Holiday entrepreneur, oxymoron?

The summer holidays are now coming to an end, so to speak, and everyday life is back on track. Holidays - especially in summer when the weather is kind - are undoubtedly the best time of human life: relaxing with hobbies, late mornings and long summer evenings, trips to different parts of Finland or reading books on the pier. Whatever way you want to spend your holidays.

For the wage-earner, holidays, whether in winter or summer, are a clear ram's meat. An employee's right under the Annual Leave Act. And what's the point of lounging around on holiday when you've still got holiday pay coming in. Oh, yeah! But somebody pays for all this fun. That someone is the entrepreneur, who employs and enables his employees to take their holidays.

I was talking to someone recently about entrepreneurship, and he said how he had - still in the year 2025 - come across a very distorted idea of entrepreneurship. It went something like this: it's easy to be an entrepreneur because you can wake up whenever you want and go on holiday when you feel like it. When I hear such a stream of ideas flowing from the mind of someone with the right to vote and the legal capacity to act, I wonder at what point have we as a society made such a big mistake in trivialising entrepreneurship to this level? If entrepreneurship were as described above, wouldn't everyone, every single adult, be an entrepreneur?

Of course, there are certain freedoms that come with entrepreneurship that you don't enjoy as an employee, but you have to compensate somehow for pulling that rock. As for that remark, have people who think like that ever considered that a small business owner who employs, say, a few people is very often the first to arrive and the last to leave? When the employees are on their annual leave, who else is there as a boomerang but the entrepreneur himself?
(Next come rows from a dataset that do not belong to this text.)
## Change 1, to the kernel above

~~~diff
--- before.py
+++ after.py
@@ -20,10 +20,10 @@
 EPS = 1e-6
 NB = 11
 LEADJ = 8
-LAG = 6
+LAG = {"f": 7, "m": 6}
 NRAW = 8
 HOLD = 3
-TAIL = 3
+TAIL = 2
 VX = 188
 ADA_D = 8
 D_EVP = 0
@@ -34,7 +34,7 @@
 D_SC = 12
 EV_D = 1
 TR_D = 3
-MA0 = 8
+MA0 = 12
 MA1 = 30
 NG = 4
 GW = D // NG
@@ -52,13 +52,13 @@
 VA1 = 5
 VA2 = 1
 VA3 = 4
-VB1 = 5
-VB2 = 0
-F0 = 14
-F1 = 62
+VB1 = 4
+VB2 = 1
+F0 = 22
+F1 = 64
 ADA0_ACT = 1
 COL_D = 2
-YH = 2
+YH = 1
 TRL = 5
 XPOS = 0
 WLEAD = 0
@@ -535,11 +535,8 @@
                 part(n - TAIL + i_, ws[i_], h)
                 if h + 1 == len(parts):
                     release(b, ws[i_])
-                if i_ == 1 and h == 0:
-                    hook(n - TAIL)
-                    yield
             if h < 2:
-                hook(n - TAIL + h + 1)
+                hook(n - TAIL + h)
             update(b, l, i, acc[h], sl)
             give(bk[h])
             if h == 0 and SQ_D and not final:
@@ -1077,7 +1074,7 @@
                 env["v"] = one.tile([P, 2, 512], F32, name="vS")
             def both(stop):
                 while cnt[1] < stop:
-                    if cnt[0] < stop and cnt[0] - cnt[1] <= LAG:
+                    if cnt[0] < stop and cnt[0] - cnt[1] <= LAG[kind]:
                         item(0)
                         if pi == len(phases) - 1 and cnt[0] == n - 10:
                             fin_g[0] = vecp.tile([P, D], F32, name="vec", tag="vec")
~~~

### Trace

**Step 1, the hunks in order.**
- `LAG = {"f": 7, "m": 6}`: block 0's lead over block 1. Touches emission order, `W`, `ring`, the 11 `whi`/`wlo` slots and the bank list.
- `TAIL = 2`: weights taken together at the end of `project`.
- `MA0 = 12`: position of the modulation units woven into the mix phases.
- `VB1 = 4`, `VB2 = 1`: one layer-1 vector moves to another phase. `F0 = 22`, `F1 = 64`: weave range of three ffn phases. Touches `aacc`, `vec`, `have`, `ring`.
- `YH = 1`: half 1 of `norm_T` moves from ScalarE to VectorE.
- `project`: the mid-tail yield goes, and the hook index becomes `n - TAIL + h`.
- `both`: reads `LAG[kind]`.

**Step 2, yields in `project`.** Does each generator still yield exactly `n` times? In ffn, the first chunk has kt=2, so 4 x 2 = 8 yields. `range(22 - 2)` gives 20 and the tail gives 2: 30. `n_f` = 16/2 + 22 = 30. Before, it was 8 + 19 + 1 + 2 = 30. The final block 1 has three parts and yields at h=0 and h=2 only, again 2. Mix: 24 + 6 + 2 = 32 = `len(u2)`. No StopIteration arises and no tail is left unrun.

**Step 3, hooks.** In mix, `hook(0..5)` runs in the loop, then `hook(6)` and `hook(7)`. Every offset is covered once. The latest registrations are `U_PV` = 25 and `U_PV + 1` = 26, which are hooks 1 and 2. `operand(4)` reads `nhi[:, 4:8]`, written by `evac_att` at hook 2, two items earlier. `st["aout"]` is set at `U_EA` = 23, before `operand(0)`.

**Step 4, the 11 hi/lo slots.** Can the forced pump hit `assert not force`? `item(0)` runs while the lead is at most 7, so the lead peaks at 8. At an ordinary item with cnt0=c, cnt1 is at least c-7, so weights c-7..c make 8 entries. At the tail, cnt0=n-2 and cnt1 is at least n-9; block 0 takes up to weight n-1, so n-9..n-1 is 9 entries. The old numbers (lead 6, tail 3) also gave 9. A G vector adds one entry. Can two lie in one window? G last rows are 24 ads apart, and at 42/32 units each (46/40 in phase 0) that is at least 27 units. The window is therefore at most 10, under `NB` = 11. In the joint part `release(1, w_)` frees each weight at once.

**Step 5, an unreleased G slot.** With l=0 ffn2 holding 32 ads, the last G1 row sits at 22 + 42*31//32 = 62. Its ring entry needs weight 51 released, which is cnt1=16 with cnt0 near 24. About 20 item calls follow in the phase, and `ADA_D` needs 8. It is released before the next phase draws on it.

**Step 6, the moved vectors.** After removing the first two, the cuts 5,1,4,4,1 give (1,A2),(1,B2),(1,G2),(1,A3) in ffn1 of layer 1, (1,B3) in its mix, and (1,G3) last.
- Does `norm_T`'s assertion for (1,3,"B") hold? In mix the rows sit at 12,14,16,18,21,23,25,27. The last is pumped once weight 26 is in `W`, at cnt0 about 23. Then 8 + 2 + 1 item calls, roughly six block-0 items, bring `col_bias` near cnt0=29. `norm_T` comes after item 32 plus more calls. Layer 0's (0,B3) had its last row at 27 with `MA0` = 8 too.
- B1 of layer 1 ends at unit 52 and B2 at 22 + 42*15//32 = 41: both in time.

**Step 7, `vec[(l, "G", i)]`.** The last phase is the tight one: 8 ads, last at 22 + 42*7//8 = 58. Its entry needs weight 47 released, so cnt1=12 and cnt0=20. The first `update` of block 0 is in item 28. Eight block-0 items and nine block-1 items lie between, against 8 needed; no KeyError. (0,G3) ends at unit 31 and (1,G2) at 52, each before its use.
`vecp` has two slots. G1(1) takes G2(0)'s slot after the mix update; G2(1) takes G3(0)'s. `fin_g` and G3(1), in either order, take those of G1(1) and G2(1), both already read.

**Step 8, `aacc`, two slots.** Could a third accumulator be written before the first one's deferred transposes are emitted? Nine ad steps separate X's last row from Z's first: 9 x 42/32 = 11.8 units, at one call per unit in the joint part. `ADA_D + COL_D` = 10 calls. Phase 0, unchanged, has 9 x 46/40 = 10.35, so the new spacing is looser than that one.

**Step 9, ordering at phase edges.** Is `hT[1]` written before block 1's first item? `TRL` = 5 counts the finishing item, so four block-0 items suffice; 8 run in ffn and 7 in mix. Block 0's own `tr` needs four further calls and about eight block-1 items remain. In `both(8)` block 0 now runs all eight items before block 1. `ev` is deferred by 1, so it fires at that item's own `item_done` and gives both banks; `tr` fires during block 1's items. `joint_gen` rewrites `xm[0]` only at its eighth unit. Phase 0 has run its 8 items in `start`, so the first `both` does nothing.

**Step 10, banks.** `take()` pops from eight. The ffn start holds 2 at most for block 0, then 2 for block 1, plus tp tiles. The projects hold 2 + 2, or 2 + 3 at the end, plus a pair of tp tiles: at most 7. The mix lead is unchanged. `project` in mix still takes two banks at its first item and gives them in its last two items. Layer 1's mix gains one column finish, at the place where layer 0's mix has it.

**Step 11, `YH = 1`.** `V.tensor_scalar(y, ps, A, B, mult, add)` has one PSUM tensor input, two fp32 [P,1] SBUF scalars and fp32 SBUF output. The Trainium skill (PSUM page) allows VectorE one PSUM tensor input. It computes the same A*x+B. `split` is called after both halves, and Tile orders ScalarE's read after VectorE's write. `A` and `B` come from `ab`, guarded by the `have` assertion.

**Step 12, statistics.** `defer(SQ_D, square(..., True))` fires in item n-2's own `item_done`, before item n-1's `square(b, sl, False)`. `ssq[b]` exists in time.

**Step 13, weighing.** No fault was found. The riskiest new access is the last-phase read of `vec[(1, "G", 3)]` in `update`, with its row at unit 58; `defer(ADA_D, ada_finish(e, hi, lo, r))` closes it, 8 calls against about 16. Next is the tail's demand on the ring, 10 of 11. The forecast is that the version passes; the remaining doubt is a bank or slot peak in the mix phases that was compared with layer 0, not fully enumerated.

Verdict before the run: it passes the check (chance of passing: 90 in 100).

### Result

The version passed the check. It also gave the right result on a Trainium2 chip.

When does the entrepreneur himself take his holidays? Simple: when time and money permit. It's just a pity that in many, many cases, the entrepreneur's holiday is reduced to a half-hearted long weekend or the batteries are recharged while he or she is putting out another fire. Then try to relax and get into a zen state to make everyday life lighter again. But one of the biggest reasons for the scarcity and/or brevity of holidays for entrepreneurs is probably to be found at the bottom of the wallet. Few small business owners have the financial means to take time off and travel to the dock to photograph their toes on social media. This is not only because, as entrepreneurs bear the financial responsibility for the holidays of their employees and the very lifeblood of their business, with consumer prices rising, a month of 'elluncation' is an impossible equation for many entrepreneurs.
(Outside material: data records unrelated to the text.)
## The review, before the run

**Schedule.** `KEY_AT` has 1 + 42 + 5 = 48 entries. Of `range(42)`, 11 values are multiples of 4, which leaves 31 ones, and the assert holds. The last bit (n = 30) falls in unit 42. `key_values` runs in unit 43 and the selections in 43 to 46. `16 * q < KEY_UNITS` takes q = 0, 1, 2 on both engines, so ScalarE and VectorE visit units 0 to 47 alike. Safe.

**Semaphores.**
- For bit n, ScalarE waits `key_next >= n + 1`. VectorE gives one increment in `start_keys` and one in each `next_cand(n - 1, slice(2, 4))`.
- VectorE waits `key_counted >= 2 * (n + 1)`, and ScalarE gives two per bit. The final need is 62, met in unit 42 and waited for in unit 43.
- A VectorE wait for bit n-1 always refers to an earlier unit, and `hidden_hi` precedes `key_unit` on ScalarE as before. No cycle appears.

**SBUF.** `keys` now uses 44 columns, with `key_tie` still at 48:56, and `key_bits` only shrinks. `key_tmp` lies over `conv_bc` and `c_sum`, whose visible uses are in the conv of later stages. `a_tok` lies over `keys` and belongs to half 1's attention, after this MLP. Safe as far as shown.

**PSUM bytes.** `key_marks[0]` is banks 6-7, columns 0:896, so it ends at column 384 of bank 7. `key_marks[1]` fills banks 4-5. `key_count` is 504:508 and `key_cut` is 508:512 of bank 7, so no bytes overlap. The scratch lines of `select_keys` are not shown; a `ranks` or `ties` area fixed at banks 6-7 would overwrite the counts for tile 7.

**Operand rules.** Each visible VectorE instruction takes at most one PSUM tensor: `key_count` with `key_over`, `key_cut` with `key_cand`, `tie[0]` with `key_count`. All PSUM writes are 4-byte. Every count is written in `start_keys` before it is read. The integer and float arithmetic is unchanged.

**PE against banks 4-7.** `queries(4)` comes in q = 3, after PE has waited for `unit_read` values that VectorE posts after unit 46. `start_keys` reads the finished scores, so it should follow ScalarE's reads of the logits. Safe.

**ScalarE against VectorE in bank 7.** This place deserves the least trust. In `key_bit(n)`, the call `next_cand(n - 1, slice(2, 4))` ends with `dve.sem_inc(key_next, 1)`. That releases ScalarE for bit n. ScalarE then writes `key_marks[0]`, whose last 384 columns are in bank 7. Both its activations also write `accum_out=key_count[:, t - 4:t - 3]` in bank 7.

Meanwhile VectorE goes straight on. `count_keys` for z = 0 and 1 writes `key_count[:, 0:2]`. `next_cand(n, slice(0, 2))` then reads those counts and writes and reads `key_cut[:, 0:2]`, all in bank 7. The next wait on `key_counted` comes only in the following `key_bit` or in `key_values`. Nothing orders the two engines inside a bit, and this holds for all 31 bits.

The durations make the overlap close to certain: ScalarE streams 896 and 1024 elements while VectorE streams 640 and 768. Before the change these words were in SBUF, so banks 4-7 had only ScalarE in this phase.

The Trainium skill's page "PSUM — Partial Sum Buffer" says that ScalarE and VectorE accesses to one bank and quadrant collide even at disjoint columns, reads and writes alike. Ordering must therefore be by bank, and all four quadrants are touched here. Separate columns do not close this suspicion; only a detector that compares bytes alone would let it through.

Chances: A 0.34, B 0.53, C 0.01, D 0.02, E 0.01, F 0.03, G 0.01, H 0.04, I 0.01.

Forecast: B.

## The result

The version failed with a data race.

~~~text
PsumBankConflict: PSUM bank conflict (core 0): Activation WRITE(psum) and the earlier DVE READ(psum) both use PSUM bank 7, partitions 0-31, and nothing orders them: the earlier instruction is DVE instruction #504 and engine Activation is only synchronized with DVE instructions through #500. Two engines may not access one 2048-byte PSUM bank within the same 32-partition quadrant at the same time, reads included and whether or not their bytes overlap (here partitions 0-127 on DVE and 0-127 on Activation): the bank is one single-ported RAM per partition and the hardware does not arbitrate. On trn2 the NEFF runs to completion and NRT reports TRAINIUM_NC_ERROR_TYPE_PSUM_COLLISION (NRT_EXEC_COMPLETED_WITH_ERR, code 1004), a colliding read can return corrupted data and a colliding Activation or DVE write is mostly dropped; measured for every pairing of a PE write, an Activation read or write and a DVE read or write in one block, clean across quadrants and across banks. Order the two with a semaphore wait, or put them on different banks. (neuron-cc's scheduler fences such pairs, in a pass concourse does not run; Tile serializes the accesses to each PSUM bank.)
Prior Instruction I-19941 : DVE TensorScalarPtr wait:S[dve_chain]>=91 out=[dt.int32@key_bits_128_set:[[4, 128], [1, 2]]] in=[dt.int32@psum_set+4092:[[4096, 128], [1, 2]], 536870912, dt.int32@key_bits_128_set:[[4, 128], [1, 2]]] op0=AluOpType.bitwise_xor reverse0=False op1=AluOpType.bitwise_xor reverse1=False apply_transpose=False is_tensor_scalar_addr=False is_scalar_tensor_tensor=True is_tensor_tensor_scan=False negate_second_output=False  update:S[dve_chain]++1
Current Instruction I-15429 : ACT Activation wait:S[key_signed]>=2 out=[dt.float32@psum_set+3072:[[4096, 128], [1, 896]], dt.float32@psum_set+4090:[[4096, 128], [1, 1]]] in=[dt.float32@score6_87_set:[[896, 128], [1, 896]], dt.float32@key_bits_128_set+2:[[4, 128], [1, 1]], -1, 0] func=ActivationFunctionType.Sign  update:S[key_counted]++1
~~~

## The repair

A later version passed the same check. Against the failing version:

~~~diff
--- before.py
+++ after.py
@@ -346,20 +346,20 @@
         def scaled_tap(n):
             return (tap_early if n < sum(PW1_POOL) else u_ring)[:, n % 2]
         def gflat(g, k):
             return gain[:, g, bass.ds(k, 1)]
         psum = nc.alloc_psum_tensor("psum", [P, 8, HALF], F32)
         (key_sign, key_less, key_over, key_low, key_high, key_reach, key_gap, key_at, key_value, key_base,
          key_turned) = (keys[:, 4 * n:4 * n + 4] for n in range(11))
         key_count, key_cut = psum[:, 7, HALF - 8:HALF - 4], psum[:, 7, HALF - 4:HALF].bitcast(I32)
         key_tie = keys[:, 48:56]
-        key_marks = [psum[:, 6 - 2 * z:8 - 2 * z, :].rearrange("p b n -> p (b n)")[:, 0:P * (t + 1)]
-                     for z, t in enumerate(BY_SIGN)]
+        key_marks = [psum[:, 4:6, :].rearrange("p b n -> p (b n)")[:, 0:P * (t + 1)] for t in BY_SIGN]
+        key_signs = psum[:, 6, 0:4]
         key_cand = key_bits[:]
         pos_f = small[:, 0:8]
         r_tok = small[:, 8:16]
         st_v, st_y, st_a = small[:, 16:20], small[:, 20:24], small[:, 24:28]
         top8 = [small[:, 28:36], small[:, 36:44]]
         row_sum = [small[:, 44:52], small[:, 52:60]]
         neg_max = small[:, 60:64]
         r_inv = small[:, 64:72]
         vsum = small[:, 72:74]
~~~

It is said that employers are trying to squeeze everything possible and impossible out of their employees, but who ever, other than another entrepreneur, thinks about the mental well-being and well-being of entrepreneurs that comes from zeroing in? Of course, it is a different matter whether the entrepreneur will ever know or be able to reset his or her head to factory settings. As I write this, I am lying in a hospital bed after suffering from inflammation of the kidney pelvis and blood poisoning. Of course, as an entrepreneur, I thought that my work, phone calls or a few texts would be just as smooth while I was lying here, because after all, those things have to be taken out of the daily routine. Even my wits tell me that there is no point in this, but sometimes (quite often) entrepreneurship is not about being sensible, but about getting things done in an agreed way and on time. Then you think about other things, such as holidays.

"As entrepreneurs bear the financial responsibility for the holidays of their employees and the livelihood of the company in general, a month of "counter-loaning" in the face of rising consumer prices is an impossible equation for many entrepreneurs."